• _Exercise directions_: Using the records that appear below, write out exactly the lines from the one with "Source lines behind" through the one with "The changed kernel", keeping both end lines.

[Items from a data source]
▽

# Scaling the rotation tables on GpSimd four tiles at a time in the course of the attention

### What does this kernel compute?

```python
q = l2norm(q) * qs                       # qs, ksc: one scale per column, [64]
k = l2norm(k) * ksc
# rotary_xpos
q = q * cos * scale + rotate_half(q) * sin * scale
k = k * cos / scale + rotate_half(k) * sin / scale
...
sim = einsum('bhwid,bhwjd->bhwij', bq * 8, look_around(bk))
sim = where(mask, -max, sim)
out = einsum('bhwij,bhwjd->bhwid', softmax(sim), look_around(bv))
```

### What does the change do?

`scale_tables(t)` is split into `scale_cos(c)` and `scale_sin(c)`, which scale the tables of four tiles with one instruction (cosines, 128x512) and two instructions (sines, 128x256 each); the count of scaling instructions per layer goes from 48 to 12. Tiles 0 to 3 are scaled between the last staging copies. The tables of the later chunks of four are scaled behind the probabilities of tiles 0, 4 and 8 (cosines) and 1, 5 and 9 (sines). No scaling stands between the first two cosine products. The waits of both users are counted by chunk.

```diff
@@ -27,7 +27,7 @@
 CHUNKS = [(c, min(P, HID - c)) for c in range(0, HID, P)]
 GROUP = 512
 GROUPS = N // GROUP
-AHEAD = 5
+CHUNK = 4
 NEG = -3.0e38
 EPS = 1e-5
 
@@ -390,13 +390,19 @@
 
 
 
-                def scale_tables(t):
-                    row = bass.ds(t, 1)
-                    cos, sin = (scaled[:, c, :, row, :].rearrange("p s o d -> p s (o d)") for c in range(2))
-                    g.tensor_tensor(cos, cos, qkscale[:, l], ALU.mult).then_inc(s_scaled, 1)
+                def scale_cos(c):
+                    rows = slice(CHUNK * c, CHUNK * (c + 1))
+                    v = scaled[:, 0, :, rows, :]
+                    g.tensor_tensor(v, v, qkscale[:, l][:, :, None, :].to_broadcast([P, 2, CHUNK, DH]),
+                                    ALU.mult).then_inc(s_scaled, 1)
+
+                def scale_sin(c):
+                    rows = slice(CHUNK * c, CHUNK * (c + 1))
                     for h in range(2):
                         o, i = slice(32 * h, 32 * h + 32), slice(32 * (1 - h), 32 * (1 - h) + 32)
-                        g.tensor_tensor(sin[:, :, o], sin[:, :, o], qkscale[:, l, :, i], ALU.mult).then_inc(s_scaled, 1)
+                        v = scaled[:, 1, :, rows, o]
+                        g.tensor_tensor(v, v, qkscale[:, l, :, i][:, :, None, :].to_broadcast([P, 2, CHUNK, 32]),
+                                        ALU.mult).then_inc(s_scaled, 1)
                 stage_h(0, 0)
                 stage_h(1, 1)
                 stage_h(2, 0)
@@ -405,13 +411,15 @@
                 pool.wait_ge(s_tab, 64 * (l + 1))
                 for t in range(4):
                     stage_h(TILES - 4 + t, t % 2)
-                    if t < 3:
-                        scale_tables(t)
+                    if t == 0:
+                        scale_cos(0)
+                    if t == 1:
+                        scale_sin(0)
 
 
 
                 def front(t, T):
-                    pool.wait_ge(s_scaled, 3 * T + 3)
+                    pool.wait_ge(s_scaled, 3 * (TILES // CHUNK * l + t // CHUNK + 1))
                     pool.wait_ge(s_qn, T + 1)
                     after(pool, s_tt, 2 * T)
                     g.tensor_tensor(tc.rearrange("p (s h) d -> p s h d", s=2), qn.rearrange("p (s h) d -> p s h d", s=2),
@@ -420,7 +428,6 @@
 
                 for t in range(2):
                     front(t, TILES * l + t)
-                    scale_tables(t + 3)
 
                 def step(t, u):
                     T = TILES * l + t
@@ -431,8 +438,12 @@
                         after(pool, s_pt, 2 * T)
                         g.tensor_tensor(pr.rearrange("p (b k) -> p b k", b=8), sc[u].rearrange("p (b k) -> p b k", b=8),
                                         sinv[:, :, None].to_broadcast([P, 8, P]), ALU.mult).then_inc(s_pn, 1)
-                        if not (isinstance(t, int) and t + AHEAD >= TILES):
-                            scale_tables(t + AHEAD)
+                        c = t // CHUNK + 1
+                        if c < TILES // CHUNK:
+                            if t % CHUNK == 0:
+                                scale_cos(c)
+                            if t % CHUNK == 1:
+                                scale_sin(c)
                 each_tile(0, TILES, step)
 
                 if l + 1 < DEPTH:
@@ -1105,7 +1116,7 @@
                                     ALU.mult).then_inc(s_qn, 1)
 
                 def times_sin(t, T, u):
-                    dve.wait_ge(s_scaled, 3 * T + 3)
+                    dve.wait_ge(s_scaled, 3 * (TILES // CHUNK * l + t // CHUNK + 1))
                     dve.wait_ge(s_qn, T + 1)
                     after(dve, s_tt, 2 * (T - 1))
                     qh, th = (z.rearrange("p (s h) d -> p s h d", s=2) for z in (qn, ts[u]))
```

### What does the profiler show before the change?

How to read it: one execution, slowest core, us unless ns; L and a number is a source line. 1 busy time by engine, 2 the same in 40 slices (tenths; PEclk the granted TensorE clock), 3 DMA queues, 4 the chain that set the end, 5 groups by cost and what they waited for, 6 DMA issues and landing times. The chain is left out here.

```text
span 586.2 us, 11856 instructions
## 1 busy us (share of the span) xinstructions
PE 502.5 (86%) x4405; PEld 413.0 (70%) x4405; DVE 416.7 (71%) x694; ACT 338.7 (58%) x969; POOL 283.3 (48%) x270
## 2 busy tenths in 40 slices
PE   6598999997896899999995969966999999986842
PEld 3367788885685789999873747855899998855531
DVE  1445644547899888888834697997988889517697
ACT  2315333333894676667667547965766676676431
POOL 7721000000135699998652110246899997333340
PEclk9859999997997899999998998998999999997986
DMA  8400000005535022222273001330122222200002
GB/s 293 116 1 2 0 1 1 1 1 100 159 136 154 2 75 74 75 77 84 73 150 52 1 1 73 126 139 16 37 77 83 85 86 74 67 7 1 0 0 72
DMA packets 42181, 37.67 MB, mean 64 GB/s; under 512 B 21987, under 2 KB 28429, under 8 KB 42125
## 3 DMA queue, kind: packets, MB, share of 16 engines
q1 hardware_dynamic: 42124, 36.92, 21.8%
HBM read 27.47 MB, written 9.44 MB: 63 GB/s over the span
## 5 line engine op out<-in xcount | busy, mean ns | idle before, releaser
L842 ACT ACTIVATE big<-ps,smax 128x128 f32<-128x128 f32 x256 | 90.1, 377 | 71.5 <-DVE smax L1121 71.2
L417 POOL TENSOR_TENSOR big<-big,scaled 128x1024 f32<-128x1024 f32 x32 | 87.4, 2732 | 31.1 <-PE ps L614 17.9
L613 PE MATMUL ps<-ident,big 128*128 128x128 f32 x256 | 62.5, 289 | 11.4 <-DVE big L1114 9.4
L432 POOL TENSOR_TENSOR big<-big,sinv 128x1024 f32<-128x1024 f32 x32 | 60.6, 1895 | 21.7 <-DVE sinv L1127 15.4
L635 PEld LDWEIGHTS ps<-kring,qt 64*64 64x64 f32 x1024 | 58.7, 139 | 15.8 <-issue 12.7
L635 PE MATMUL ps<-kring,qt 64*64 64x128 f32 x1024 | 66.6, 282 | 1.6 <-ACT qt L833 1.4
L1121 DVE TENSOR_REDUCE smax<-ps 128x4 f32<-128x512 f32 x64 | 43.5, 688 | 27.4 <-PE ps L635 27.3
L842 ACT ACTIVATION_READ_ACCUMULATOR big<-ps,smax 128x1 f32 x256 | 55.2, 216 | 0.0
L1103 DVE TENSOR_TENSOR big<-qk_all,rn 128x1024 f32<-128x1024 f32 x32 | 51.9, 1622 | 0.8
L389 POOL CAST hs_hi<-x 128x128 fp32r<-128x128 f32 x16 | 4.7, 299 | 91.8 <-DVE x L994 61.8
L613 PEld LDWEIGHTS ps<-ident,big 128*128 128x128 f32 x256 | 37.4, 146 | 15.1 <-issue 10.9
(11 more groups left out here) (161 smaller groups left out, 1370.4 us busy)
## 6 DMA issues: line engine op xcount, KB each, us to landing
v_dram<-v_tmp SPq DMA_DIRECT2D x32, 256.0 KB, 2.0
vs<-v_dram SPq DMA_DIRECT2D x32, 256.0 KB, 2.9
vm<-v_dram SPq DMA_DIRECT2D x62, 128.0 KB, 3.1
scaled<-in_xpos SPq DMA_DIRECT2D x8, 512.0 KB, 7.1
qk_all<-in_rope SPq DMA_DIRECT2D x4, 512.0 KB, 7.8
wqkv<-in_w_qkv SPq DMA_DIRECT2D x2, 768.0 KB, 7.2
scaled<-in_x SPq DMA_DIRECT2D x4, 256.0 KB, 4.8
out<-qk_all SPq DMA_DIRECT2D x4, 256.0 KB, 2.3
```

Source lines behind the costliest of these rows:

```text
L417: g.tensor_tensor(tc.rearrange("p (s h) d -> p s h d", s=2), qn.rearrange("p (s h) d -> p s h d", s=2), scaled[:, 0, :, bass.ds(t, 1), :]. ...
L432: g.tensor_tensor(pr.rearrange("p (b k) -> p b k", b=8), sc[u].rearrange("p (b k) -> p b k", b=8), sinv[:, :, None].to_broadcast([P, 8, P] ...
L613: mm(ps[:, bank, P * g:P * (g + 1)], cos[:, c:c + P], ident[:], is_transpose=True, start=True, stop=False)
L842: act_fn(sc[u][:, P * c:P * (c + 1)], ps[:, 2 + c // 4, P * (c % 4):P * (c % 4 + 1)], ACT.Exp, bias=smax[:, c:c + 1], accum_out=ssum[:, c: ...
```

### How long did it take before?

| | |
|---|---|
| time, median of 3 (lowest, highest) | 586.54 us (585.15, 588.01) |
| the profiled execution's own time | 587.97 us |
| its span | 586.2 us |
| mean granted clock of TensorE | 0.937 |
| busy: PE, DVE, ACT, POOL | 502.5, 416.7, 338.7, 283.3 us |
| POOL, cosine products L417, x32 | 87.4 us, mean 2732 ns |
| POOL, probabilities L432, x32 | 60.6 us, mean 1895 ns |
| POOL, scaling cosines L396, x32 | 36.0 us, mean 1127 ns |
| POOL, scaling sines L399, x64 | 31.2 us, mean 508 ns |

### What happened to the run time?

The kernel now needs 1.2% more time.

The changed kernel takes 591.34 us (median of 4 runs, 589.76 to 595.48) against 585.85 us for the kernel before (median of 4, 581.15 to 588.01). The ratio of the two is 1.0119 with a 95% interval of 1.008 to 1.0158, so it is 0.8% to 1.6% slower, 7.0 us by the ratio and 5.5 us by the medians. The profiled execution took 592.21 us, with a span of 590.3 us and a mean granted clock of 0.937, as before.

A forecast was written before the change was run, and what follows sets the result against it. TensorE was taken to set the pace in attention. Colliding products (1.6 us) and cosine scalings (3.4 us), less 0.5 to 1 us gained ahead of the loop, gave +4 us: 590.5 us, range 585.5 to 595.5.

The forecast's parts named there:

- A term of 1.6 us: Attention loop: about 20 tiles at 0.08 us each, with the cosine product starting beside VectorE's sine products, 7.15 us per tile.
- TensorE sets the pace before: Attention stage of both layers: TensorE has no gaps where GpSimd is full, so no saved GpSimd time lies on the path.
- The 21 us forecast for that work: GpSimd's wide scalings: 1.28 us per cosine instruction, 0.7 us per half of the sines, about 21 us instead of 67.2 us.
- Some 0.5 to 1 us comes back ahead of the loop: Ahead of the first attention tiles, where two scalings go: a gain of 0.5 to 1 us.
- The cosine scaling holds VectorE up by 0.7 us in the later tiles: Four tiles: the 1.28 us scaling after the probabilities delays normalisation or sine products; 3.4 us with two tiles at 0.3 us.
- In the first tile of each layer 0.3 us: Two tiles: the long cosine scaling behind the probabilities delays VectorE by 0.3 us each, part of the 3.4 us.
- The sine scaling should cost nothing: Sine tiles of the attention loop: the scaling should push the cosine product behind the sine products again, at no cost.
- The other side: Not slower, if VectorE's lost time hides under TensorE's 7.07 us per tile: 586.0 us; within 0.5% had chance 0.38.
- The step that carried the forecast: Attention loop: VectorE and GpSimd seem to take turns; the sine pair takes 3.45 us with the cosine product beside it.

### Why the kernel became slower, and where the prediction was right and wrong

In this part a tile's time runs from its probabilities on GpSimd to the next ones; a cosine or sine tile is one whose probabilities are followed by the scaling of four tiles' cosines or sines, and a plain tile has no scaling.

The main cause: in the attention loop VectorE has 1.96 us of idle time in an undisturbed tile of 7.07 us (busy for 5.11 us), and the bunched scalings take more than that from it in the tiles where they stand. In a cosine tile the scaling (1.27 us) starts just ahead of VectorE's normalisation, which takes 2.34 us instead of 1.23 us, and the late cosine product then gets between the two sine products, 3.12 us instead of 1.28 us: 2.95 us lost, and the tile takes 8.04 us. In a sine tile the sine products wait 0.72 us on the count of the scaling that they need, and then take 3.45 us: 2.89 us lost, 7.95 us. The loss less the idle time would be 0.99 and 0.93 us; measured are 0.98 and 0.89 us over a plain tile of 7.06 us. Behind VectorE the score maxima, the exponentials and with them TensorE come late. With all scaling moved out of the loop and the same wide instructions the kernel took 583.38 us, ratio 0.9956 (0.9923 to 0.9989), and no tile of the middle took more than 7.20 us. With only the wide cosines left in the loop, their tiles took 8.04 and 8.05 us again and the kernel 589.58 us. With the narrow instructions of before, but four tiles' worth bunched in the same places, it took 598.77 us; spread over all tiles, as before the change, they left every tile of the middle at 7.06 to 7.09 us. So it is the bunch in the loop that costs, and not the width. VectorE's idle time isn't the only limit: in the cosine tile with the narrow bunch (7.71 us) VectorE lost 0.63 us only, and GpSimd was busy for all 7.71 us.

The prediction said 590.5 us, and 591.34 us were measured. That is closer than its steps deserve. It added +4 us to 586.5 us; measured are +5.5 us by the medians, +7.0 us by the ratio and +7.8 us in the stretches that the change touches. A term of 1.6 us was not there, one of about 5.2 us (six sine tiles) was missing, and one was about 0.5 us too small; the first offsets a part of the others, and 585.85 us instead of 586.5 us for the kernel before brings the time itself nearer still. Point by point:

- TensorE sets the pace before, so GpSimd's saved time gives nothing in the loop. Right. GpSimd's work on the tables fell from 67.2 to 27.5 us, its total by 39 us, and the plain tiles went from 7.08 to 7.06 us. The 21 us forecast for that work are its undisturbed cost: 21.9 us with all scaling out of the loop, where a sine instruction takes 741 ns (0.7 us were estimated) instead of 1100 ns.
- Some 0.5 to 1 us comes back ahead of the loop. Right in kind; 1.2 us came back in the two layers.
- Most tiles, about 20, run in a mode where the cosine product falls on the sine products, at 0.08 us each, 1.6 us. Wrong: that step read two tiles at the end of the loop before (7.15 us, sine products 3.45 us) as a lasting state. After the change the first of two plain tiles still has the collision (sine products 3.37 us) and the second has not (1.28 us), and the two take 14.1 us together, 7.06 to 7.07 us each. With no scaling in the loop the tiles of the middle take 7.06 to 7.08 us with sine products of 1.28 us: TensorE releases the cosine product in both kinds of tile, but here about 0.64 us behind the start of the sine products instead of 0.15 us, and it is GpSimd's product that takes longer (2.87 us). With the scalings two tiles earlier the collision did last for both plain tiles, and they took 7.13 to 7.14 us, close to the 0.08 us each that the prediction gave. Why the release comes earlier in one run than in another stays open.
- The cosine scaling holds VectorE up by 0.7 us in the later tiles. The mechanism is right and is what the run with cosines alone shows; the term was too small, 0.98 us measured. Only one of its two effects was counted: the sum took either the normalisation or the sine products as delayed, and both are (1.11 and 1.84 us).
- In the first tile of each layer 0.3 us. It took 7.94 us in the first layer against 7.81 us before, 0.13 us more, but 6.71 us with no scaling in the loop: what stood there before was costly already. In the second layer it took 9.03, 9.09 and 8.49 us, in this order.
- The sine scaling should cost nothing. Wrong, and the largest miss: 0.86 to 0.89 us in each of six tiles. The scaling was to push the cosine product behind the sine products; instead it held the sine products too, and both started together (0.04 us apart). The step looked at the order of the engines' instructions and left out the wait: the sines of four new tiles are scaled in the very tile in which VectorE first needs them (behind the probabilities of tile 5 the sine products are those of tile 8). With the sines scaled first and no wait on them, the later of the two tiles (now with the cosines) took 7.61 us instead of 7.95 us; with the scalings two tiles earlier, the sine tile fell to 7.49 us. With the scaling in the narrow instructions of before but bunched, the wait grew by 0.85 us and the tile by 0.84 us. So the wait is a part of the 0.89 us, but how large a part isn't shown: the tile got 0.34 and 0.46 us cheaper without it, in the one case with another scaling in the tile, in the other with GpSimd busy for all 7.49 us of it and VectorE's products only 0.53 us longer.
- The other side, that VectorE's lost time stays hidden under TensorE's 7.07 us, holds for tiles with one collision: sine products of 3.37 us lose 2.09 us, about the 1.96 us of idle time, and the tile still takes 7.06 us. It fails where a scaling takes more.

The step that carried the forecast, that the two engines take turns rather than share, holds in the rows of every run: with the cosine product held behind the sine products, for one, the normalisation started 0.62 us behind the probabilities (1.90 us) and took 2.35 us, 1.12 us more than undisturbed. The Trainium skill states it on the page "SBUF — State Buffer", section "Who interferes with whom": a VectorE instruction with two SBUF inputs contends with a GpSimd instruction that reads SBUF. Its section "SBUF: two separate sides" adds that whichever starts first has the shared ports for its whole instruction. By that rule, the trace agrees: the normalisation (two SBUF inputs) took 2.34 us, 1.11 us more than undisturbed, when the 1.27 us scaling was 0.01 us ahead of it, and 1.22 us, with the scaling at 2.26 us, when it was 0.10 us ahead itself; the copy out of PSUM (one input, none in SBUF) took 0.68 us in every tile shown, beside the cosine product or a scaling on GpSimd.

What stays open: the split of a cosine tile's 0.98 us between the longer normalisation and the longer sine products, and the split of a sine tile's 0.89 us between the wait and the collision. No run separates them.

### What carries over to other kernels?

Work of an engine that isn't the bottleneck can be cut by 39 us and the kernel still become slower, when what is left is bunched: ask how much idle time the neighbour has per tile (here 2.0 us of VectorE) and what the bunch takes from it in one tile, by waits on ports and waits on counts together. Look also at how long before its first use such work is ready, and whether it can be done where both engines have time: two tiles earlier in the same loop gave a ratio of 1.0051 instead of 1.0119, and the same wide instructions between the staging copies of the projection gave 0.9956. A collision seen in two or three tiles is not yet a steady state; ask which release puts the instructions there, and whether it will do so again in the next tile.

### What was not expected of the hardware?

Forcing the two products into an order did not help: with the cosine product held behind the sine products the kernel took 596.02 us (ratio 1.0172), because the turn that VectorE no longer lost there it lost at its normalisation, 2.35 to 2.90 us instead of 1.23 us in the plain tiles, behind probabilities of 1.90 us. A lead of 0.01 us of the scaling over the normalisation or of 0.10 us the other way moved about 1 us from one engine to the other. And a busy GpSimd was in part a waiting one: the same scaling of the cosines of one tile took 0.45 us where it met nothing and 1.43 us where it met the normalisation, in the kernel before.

△

• _Exercise solution_:
Source lines behind the costliest of these rows:

```text
L417: g.tensor_tensor(tc.rearrange("p (s h) d -> p s h d", s=2), qn.rearrange("p (s h) d -> p s h d", s=2), scaled[:, 0, :, bass.ds(t, 1), :]. ...
L432: g.tensor_tensor(pr.rearrange("p (b k) -> p b k", b=8), sc[u].rearrange("p (b k) -> p b k", b=8), sinv[:, :, None].to_broadcast([P, 8, P] ...
L613: mm(ps[:, bank, P * g:P * (g + 1)], cos[:, c:c + P], ident[:], is_transpose=True, start=True, stop=False)
L842: act_fn(sc[u][:, P * c:P * (c + 1)], ps[:, 2 + c // 4, P * (c % 4):P * (c % 4 + 1)], ACT.Exp, bias=smax[:, c:c + 1], accum_out=ssum[:, c: ...
```

### How long did it take before?

| | |
|---|---|
| time, median of 3 (lowest, highest) | 586.54 us (585.15, 588.01) |
| the profiled execution's own time | 587.97 us |
| its span | 586.2 us |
| mean granted clock of TensorE | 0.937 |
| busy: PE, DVE, ACT, POOL | 502.5, 416.7, 338.7, 283.3 us |
| POOL, cosine products L417, x32 | 87.4 us, mean 2732 ns |
| POOL, probabilities L432, x32 | 60.6 us, mean 1895 ns |
| POOL, scaling cosines L396, x32 | 36.0 us, mean 1127 ns |
| POOL, scaling sines L399, x64 | 31.2 us, mean 508 ns |

### What happened to the run time?

The kernel now needs 1.2% more time.

The changed kernel takes 591.34 us (median of 4 runs, 589.76 to 595.48) against 585.85 us for the kernel before (median of 4, 581.15 to 588.01). The ratio of the two is 1.0119 with a 95% interval of 1.008 to 1.0158, so it is 0.8% to 1.6% slower, 7.0 us by the ratio and 5.5 us by the medians. The profiled execution took 592.21 us, with a span of 590.3 us and a mean granted clock of 0.937, as before.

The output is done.